I’m testing/tuning it on Fleurs dataset as it is more controlled/predictable, and I tuned down the threshold a lot, but even then there are some non-recognitions due to low amplitude voices.

  • Do you normalize the audio amplitude-wise before detections?
  • How did you tune/test it? By analyzing the waveforms?

Second question: As you know, SileroVAD returns a list of detections, so some silence during speech (e.g. breathing) creates a list, even I increased the silence duration from 250ms to 1000ms. I have now two options:

  1. Only take the first one’s starting and last one’s ending point to calculate the duration (which would only remove the silences at the start and at the end)
  2. Sum section durations (which gives only the actual speech)

I implemented the second option, but maybe the first option is more logical. What did you use? What do you propose?

@kathyreid, FYI:

I finished coding for audio analysis. I made it an optional part of my import process, where I also (optionally) transcode the audio into 16khz mono mp3 format. I use pytorch[audio] with GPU, pyarrow, dask distributed with futures, and parquet to process, and save only deltas between versions. I started with v3 now and will go up.

On my 6 core / 12 thread notebook (I’m in my summer house now) I can import (with transcode & analyze) 40-50 clips per second (depends on audio length). The whole process will take 140-160 hours runtime on this machine (CPU at 100%). SileroVAD is the most costly part as expected, about 60% of the process is spent for it, but at least I run 12 versions of it.

I calculate duration, VAD duration, speech power, silence power and an estimated SNR from log10 of speech power/silence power (not exact science but it is a relative value). I reverted to default settings in SileroVAD for the sake of SNR calculation.

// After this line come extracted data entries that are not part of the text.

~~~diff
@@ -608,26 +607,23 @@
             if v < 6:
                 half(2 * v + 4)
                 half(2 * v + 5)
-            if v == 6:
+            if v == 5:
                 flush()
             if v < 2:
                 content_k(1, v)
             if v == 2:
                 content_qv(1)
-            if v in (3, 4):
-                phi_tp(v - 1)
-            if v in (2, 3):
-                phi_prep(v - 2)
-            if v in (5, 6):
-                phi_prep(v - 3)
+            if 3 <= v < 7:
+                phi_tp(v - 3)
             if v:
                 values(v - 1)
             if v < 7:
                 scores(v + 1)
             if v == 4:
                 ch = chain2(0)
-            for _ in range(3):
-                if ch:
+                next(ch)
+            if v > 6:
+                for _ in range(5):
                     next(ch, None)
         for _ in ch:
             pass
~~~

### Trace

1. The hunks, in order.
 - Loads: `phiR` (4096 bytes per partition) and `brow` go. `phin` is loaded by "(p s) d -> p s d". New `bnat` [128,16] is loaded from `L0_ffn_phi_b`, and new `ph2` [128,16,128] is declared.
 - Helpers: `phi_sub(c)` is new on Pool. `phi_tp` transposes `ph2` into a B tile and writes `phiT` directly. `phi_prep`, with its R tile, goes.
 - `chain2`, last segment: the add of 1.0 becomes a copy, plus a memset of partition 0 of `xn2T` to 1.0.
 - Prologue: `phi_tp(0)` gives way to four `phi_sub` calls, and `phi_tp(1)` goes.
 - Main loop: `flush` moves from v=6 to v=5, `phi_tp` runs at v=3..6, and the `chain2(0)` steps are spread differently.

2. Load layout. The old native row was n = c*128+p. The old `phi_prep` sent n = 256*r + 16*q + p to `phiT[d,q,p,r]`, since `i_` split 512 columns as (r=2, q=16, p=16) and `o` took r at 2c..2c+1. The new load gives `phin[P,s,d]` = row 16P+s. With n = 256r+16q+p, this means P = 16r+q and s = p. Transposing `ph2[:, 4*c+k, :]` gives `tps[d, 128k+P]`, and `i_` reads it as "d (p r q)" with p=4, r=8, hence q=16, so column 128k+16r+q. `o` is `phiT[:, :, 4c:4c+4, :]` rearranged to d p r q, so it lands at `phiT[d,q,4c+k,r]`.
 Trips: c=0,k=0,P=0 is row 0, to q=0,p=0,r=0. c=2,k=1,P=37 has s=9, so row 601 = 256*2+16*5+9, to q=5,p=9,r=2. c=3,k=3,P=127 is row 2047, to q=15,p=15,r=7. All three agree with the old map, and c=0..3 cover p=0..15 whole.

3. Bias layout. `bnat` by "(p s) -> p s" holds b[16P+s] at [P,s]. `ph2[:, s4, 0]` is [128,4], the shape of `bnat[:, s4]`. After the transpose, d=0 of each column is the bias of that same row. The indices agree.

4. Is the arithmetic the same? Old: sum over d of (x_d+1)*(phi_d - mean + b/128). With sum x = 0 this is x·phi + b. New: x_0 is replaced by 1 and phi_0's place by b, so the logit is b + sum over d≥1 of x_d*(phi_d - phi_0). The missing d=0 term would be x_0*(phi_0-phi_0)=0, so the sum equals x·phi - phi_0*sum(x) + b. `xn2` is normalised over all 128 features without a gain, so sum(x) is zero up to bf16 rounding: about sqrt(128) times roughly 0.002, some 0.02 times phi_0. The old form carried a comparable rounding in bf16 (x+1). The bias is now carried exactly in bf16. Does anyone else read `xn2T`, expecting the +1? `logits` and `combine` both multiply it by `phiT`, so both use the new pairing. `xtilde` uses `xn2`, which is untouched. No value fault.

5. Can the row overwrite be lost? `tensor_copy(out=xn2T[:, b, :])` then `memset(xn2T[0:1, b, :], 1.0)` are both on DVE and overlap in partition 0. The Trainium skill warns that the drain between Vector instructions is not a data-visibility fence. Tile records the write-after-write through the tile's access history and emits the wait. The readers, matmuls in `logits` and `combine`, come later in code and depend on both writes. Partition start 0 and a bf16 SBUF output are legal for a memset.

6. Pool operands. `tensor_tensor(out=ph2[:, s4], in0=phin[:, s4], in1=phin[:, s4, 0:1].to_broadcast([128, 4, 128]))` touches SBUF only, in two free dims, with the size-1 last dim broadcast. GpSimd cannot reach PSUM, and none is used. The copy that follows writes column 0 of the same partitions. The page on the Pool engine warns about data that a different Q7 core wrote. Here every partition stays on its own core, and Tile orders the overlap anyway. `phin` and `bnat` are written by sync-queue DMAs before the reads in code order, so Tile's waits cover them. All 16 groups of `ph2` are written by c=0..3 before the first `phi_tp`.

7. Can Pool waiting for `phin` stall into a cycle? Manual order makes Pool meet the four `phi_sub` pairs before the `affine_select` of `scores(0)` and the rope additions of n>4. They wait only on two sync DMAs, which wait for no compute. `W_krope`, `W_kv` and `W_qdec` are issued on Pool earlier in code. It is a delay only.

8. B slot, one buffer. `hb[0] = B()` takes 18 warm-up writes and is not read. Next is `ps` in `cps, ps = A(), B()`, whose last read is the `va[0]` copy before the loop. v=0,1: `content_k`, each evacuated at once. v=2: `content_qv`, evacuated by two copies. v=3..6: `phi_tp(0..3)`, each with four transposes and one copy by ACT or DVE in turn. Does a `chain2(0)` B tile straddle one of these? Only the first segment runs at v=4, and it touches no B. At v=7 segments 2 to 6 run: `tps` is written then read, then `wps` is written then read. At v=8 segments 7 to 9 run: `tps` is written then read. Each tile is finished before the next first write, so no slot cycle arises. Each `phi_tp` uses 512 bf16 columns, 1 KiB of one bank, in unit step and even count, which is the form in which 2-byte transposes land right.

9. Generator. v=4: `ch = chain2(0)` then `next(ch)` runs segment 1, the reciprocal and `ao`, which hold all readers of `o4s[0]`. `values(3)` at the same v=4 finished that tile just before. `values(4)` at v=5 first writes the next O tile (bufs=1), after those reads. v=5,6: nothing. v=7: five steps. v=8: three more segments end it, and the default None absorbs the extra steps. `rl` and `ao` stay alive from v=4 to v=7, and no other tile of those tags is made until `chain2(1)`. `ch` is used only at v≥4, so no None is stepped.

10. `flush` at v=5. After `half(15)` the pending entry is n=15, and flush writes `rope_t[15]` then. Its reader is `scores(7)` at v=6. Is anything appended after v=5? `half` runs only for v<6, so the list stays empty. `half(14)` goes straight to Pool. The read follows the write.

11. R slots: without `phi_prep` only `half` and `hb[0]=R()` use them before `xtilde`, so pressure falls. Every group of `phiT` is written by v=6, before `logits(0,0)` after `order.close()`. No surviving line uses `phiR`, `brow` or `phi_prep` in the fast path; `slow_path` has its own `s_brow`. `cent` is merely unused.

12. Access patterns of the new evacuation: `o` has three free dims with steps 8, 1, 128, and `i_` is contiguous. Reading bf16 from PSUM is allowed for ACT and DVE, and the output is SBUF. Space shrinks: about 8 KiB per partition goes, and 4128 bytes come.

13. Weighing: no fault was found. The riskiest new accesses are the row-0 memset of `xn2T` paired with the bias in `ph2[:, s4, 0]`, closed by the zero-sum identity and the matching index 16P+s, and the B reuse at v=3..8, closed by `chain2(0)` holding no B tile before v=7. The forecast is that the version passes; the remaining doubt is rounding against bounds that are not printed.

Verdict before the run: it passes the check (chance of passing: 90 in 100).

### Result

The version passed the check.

When I checked the results, I found some 0 vad_duration recordings, which are either completely empty, or very low whispering, which are not suitable for model training, or negative SNR ones with too much background noise.

I also extract a full list of files which are corrupt in the datasets.

Thank you for mentioning SileroVAD.

PS: I’ll not release the clip-wise SNR values, as it might be used for TTS. I’ll release bad recordings and clip list, with some statistics & visualization. I hope I can (i.e. my machine can) finish it with v19.0 analysis…

1 Like

Thank you so much, @bozden for all your hard work on this.

I have a dataset with just the VAD durations in, it’s not publicly released yet, but I should be able to confirm / validate your findings at least on the empty / high SnR files.

1 Like

That would be great, thank you!

I hope your SileroVAD settings are not very different than the defaults - to be able to compare.

1 Like

Thank you so much for this, I’ll be so excited to review this once it’s complete and we massively appreciate you taking the time to run this.

2 Likes

Hey @kathyreid, @jesslynnrose, I released the statistics and “bad-audio” (subjective) listings. You can read more on it here.

@kathyreid, I can send you detailed records if you PM me on your dataset (language/version) to compare with your results. I need to extract them, the .tsv file is 4 GB in size for all languages.